Both Apple & Samsung are equally bad in terms of reparability. While Apple has better track record at long-term hardware support they offer, both scalp customers in every imaginable way. I dumped Samsung in general because of their super shady business dealings (e.g. evading sanctions on Ruzzia), outrageous data mining practices and locking private customers out of enterprise drives support behind corporate wall of stupidity.
I beg to differ. Ifixit is a trash company.
 
If environmental concerns need to be addressed, then address them.
Ok then. Advocate companies to produce less so we build less ewaste. Or if you have better ways to address environmental impact then I’m all ears.

Oh wait, companies don’t want to build less because their profit margin would be lower or per unit price would be much higher. Darn, one of the best way to reduce ewaste can’t really be materialised.
 
Ok then. Advocate companies to produce less so we build less ewaste. Or if you have better ways to address environmental impact then I’m all ears.

Oh wait, companies don’t want to build less because their profit margin would be lower or per unit price would be much higher. Darn, one of the best way to reduce ewaste can’t really be materialised.
Companies don't want to build less because consumers don't want to buy less, don't want tech to stop evolving. Just like you'll never stop the drug war by destroying drugs as long as there are people who want to consume drugs.

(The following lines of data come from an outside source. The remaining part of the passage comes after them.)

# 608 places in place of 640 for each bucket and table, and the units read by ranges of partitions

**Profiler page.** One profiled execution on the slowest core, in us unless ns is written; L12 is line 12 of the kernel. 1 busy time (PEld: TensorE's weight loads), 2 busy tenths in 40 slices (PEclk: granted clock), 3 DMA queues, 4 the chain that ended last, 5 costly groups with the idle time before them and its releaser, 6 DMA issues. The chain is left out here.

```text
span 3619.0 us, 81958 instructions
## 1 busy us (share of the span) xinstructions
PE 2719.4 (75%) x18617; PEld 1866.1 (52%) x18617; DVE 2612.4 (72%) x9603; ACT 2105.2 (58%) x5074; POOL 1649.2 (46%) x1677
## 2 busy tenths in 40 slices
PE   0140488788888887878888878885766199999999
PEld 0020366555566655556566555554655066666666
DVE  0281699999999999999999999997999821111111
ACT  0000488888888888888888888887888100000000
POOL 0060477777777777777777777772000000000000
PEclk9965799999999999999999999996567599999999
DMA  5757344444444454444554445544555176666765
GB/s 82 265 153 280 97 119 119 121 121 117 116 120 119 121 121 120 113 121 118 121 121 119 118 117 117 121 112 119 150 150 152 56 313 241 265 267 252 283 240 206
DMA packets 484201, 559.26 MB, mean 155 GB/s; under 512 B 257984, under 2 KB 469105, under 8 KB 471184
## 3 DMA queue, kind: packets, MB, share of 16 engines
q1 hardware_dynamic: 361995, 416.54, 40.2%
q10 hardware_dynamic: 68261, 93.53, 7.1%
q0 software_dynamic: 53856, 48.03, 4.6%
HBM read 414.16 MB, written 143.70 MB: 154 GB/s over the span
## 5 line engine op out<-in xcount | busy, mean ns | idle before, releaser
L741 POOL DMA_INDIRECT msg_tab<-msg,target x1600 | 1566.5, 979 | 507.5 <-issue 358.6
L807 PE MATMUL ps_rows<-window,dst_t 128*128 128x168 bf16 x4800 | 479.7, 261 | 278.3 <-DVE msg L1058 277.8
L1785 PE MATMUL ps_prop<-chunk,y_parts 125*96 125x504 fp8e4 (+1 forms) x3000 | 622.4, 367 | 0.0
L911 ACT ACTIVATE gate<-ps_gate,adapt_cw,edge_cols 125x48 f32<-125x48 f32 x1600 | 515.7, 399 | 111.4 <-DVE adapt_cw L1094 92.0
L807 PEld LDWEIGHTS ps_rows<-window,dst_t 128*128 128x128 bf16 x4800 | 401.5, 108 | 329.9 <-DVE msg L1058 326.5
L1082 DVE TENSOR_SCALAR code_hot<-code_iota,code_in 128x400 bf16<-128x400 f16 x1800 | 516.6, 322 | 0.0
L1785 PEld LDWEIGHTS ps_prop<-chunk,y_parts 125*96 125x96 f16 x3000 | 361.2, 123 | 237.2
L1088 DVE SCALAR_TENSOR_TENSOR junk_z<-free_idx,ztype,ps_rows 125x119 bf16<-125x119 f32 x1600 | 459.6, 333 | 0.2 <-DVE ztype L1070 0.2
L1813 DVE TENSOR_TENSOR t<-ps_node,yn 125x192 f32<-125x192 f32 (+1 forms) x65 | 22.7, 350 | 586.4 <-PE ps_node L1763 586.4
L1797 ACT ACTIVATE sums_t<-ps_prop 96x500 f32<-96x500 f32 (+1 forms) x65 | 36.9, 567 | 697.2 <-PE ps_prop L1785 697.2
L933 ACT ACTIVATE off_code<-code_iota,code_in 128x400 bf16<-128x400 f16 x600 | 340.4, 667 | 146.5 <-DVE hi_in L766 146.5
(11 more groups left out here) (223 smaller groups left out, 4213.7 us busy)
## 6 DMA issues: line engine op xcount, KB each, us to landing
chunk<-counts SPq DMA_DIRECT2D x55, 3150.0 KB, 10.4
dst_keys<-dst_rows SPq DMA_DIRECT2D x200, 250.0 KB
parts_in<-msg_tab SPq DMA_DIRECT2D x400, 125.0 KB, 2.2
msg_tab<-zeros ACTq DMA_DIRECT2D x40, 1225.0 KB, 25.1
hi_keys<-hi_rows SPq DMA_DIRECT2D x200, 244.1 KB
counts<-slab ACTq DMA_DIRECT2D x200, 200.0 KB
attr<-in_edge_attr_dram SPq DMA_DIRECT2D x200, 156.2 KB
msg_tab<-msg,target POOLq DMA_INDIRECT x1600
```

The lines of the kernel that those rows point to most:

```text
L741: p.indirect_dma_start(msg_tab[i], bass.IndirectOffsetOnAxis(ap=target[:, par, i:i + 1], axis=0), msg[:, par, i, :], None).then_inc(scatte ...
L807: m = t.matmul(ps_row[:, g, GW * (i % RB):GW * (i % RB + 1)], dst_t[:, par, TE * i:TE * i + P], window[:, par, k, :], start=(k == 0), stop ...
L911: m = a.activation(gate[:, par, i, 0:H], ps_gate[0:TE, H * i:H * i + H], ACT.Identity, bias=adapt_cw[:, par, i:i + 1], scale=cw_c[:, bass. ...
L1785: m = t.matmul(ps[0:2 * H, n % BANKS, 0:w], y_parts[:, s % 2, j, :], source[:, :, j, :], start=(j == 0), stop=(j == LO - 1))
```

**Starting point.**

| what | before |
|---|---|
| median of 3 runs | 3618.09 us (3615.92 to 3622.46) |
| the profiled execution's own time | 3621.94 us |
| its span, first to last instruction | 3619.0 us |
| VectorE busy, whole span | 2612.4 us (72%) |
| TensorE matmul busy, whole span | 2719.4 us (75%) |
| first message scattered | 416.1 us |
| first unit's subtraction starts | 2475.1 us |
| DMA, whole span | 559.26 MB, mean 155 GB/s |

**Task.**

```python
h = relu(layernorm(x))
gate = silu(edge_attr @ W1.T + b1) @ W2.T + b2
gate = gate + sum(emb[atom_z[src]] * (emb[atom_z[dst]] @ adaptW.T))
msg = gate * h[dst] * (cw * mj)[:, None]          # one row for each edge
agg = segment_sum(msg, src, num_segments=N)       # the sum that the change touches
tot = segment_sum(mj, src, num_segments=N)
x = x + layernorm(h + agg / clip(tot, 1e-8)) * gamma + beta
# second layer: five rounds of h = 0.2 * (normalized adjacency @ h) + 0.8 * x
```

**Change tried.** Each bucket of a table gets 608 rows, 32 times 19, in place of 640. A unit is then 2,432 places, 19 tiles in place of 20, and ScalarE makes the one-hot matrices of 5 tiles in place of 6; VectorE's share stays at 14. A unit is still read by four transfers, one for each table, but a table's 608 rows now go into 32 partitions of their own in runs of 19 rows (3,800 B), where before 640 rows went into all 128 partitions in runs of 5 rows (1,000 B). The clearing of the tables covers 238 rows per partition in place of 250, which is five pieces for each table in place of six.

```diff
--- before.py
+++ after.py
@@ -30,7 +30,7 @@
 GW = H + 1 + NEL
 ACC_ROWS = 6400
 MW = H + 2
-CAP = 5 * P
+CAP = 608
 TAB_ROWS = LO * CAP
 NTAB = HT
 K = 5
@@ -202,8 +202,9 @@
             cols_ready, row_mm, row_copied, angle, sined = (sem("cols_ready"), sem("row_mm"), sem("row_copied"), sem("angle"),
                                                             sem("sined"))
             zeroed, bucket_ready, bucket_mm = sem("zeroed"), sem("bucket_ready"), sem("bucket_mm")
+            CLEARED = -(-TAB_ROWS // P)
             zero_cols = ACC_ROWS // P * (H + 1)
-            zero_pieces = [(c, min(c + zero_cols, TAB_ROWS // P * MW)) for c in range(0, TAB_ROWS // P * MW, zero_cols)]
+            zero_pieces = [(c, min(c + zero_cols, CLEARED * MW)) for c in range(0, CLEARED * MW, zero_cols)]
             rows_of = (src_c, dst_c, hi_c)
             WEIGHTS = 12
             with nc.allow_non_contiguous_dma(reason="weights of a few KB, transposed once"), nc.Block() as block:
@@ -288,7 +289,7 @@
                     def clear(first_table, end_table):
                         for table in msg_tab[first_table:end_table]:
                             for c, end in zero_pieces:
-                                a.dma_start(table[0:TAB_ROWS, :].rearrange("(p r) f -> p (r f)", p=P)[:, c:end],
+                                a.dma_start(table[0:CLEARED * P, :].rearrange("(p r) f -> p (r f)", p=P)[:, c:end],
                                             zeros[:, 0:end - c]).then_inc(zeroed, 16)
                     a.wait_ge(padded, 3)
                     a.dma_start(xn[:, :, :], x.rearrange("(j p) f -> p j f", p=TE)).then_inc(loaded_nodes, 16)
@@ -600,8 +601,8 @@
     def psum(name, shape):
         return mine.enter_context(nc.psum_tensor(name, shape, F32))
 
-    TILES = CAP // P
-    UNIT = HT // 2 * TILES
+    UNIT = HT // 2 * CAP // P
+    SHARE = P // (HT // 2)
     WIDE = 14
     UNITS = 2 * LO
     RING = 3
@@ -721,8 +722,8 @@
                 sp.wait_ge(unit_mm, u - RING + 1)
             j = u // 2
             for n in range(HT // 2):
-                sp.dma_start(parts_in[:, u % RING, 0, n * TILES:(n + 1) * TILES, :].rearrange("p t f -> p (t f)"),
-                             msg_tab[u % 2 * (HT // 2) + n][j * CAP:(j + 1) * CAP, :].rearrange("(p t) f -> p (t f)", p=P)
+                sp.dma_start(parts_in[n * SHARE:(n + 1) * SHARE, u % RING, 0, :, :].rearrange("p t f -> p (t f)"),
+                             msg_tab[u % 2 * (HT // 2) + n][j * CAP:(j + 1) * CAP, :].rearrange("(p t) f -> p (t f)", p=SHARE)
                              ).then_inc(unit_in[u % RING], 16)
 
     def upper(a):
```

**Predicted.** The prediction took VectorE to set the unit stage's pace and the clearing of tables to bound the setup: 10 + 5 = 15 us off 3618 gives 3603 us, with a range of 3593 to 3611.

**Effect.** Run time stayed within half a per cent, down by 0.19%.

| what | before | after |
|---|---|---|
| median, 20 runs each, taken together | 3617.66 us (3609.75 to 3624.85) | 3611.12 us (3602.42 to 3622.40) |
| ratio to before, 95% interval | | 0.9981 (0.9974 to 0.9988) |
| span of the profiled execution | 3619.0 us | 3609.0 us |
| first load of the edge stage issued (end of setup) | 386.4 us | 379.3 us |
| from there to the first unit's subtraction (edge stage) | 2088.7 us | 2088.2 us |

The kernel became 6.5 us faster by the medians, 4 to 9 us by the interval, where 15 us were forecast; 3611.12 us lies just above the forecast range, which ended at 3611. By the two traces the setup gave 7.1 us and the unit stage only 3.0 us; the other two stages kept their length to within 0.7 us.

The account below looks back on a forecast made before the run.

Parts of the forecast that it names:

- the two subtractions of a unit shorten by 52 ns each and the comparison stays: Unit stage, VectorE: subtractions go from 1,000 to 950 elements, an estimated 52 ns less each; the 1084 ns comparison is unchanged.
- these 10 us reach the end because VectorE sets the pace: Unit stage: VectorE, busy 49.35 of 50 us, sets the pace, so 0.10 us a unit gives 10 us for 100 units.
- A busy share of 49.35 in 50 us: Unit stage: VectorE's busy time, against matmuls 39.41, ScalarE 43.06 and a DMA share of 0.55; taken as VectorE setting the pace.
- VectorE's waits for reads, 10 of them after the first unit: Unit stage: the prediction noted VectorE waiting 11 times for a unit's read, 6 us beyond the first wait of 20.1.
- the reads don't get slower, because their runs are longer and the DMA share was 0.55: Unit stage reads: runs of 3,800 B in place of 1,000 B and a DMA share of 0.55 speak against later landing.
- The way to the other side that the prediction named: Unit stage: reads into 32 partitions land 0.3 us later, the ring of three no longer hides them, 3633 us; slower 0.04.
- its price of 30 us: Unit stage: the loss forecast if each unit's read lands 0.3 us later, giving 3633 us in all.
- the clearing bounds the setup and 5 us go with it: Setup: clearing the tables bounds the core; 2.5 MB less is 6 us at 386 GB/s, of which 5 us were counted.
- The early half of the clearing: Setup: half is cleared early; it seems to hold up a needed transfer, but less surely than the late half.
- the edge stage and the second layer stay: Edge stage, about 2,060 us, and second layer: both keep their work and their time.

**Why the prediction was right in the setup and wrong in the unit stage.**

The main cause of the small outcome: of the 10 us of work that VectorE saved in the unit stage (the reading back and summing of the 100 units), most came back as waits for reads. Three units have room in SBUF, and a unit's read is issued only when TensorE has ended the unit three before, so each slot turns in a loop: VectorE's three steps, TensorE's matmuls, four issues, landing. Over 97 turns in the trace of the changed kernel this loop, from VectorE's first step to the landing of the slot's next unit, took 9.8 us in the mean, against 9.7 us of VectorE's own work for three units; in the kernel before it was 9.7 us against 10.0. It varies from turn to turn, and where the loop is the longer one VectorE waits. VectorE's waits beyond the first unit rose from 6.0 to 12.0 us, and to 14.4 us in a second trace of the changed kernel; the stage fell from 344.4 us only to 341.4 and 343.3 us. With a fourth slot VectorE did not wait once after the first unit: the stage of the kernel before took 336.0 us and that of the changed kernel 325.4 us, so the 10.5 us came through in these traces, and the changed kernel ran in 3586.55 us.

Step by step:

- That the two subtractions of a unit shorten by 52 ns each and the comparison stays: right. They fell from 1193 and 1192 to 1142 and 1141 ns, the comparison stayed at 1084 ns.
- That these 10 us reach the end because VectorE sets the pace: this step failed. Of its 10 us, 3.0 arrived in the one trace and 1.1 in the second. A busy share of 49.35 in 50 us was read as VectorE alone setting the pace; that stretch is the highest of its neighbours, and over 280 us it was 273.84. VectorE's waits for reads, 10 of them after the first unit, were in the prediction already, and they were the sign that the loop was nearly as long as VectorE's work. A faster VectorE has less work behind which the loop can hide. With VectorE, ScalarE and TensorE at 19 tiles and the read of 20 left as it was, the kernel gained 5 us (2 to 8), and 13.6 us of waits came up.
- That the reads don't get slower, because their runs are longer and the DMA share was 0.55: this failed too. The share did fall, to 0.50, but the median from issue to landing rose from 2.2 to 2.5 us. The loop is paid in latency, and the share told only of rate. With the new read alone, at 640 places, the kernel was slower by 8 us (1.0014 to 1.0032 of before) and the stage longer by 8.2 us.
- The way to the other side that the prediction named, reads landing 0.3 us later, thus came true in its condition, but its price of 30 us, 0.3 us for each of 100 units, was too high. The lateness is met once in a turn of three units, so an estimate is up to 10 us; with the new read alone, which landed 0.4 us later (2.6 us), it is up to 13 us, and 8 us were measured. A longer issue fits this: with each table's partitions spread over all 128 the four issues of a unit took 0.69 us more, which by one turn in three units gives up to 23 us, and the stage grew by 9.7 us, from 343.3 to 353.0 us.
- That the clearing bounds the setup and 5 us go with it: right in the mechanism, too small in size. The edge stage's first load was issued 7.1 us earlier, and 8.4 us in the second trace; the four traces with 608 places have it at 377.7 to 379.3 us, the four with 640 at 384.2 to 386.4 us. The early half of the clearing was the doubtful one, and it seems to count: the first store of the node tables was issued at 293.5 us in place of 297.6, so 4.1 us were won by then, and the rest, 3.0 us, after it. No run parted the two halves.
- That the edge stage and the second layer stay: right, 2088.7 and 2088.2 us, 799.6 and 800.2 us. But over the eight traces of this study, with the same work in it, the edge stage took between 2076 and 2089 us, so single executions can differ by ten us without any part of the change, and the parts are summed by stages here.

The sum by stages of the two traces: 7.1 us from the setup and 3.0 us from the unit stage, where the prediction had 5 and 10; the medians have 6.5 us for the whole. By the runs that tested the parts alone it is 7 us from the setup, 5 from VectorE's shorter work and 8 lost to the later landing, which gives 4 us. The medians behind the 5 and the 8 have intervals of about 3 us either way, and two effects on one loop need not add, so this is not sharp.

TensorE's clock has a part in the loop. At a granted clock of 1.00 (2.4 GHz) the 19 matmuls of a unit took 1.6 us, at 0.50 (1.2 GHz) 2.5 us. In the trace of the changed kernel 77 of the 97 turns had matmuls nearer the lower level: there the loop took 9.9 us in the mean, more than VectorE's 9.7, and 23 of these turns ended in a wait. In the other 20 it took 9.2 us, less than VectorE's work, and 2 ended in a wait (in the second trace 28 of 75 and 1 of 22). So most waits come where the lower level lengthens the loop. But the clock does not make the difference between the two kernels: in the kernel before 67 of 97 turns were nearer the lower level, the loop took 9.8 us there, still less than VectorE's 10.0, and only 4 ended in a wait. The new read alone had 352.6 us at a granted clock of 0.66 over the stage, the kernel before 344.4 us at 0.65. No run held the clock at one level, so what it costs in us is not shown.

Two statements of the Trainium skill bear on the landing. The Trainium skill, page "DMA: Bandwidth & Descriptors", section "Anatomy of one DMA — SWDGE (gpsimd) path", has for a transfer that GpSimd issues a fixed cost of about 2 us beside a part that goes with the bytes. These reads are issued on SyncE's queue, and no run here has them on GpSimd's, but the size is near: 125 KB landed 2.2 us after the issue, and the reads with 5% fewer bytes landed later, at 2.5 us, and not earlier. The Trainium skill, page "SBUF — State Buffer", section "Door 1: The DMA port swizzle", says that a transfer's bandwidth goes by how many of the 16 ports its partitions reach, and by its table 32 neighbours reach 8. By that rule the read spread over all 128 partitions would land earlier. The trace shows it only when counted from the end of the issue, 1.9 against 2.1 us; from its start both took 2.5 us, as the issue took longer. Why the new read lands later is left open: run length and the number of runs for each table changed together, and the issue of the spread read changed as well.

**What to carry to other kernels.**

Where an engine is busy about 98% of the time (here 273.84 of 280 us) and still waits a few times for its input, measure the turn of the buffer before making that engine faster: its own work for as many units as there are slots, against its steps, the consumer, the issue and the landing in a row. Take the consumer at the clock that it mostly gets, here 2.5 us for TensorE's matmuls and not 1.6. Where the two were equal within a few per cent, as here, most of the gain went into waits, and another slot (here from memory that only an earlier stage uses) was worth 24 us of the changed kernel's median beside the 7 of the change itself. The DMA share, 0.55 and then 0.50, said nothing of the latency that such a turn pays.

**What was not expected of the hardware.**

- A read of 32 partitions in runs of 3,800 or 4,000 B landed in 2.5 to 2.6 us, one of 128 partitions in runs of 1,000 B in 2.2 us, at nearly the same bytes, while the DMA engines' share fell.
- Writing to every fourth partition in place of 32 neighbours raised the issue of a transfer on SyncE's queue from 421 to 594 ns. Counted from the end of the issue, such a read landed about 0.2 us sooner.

The point here is the "right to repair" movement has exactly zero shot at achieving anything of substance. People can rant about these things all day long on the internet, but the leverage to make change will not be found going down this avenue. In the end, as I said above, this rant simply becomes empty virtue signaling.
 
Does anyone really expect anything else from a company devoid of morals, who’s sole focus is to imitate and undercut its competitors?
Like Apple is any different in the repairability scope. Their customer repair scheme is ridiculous and more expensive than having it done at Apple.